Искусство, с которым работает Наташа Арендт, совсем другое. Этот художественный язык существует в хаотичности обработанной и необработанной предметности, в возможности тактильного восприятия поверхностей, на которых появляется живопись, в тактичном цитировании как первичного (собственно, примитивного) материала – вывесок, афиш, плакатов, так и их интерпретаций — в приёмах футуристической школы, в анализе формы и материала, из которого появляются предметные композиции Давида Штеренберга, в псевдобарочности рекламных плакатов советского большого стиля и Книги о вкусной и здоровой пище, а также в знаковости предмета в живописи Михаила Рогинского. Количество художественных фактов, огромное число текстов культуры, среди которых обнаруживает себя художественная практика Наташи Арендт, становится основанием её неизбывной самоиронии: футуристические апроприации народного искусства возвращаются в месиво этого самого «непрофессионального» языка и смешиваются до неразличения со своими многочисленными прототипами, в которых модернисты видели живую альтернативу умирающему академизму, и которых уже совсем не осталось сегодня, в отличие от новых, ещё более «мёртвых» версий академизма и академической продукции; и утончённые композиции Штеренберга в её пересказе снова становятся похожими на базарные вывески прошлых лет. Выбор жанра вообще ничего не значит и не имеет особого смысла: живопись, скульптура и инсталляция – это плавное перетекание сырого материала, из которого появляется «искусство».
Так проявляется «личное» измерение искусства — в соотнесении себя с непостоянным культурным полем настоящего времени, а своей художественной практики с неопределённой величиной истории искусства, с которой художник находится в состоянии постоянного диалога. Личное – это также отказ автора от попыток выстраивать и рассчитывать стратегию своего торчества; отсюда – случайности, неразборчивость в подборе материалов и открытость случайным смыслам, совпадениям, чужим монологам и диалогическим ситуациям.
«Русский завтрак на траве» — это фикция; такого элемента культуры нет на русской почве.
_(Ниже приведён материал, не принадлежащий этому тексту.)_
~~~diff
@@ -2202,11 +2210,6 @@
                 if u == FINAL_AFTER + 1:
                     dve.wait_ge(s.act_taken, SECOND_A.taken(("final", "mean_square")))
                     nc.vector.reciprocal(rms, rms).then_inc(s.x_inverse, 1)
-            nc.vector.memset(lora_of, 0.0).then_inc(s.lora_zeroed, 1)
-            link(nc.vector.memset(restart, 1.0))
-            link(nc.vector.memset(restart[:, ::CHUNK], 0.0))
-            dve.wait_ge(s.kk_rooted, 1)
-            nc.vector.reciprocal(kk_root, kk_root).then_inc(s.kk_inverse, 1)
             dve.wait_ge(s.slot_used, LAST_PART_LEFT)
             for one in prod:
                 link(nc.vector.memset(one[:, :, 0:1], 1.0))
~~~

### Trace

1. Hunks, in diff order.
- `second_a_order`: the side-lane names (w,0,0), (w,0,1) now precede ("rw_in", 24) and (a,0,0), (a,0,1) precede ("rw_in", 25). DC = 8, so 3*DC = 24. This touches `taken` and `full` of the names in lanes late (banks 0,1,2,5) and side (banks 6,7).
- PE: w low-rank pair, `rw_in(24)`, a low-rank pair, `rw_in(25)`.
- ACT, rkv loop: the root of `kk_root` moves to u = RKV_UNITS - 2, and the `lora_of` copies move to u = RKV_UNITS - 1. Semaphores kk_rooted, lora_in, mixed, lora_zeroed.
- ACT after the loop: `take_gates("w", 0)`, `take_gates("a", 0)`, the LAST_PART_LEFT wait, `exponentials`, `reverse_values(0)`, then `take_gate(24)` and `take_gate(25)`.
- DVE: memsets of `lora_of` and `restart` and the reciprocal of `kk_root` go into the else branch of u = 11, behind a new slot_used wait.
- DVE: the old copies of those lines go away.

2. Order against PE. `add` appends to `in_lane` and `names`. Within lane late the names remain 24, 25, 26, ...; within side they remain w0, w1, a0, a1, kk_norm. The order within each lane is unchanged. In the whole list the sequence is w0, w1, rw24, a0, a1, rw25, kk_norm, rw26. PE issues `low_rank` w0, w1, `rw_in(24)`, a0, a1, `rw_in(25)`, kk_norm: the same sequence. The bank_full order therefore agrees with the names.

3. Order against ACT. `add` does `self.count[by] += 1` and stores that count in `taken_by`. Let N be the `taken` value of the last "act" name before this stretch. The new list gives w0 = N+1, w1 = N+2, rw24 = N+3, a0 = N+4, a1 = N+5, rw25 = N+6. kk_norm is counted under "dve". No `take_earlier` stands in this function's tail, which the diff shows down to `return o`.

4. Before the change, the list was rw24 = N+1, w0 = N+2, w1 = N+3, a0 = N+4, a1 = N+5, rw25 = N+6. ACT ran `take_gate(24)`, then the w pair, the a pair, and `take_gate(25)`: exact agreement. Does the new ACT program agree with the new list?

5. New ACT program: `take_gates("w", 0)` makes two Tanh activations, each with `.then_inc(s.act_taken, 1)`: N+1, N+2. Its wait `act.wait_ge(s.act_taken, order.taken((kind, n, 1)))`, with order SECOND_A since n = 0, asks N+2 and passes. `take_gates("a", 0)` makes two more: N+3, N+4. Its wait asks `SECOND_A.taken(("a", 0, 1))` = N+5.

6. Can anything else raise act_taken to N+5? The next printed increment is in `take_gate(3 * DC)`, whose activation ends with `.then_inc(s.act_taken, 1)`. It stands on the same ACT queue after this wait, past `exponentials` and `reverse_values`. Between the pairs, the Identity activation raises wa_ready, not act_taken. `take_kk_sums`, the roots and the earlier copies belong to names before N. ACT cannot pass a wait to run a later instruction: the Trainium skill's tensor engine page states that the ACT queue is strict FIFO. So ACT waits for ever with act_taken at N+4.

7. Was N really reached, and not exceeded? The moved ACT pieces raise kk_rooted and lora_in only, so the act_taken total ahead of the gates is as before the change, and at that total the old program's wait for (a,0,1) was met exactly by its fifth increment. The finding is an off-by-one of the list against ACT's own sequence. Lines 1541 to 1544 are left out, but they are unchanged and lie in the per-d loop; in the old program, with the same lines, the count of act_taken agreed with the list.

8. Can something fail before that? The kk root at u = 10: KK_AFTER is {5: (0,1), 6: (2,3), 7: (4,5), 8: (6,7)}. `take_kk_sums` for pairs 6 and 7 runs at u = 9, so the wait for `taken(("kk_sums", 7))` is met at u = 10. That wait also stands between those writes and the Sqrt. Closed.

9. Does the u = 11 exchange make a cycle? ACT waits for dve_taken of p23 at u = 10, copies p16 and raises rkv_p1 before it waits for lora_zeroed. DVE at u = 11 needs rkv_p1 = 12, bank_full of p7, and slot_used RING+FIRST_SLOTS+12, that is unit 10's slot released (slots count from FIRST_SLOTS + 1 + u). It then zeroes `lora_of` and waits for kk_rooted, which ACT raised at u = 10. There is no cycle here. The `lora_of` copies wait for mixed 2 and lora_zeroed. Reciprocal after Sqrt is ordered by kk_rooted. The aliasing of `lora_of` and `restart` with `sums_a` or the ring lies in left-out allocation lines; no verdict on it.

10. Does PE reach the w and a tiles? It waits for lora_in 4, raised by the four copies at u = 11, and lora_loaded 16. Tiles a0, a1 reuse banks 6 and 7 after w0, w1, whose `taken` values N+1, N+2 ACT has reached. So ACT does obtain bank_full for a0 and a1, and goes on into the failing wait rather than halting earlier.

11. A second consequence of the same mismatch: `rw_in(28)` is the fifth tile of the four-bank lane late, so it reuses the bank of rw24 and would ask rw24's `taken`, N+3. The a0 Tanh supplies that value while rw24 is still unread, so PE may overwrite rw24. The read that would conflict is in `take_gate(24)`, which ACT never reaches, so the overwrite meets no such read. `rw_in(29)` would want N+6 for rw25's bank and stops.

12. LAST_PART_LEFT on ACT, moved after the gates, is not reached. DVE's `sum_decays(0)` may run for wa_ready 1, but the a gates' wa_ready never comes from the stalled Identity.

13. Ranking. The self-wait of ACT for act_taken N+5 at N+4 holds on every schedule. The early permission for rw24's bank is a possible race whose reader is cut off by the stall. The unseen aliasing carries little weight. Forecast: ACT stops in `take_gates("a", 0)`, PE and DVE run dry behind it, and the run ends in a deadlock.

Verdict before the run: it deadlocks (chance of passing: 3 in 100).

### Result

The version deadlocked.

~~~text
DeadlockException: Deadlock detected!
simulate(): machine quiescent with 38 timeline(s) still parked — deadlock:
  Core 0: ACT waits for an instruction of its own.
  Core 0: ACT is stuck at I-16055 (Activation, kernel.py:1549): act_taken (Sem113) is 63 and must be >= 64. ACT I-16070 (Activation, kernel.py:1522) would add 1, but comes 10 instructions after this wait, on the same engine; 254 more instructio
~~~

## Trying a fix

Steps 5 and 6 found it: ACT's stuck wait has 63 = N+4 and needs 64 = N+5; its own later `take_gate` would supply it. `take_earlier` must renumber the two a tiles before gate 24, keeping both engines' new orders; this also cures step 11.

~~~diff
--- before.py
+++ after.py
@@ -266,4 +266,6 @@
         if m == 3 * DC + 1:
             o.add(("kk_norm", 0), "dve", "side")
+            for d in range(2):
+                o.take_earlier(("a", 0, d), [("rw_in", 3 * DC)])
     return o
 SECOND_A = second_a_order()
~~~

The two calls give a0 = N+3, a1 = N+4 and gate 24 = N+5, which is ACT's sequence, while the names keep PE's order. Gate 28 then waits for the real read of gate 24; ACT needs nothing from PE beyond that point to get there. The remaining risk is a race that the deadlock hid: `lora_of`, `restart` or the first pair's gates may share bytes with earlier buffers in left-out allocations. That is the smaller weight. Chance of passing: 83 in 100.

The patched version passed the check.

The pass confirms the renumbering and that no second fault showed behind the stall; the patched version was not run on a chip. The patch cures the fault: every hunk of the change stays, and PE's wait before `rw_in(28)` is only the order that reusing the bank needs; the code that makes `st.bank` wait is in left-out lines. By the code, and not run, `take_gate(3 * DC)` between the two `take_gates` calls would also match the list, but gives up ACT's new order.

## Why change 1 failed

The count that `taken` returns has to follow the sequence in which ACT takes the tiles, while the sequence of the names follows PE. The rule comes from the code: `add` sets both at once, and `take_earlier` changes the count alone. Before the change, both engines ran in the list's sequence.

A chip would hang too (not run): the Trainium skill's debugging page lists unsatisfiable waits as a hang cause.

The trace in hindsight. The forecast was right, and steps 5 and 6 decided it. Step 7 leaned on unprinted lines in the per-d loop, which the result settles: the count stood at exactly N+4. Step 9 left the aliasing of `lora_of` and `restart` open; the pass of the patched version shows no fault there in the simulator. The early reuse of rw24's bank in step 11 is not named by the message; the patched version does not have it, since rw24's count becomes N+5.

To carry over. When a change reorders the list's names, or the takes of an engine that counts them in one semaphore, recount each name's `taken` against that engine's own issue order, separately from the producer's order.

Есть другие культурные клише, которые предлагают возможности описания утренней трапезы в России. Это может происходить на кухне, в ближайшей рюмочной или кафе, у киоска рядом с метро или автобусной остановкой. Но завтрак на траве – это иллюзия и это мечта; призрачность и культурное клише, подброшенное «искусством».
Как и вывески на продовольственных магазинах – они относятся не к еде; они воспроизводят культурные клише, они умножают призрачности. Так изображаются объекты желания.
В данном случае этим объектом является искусство.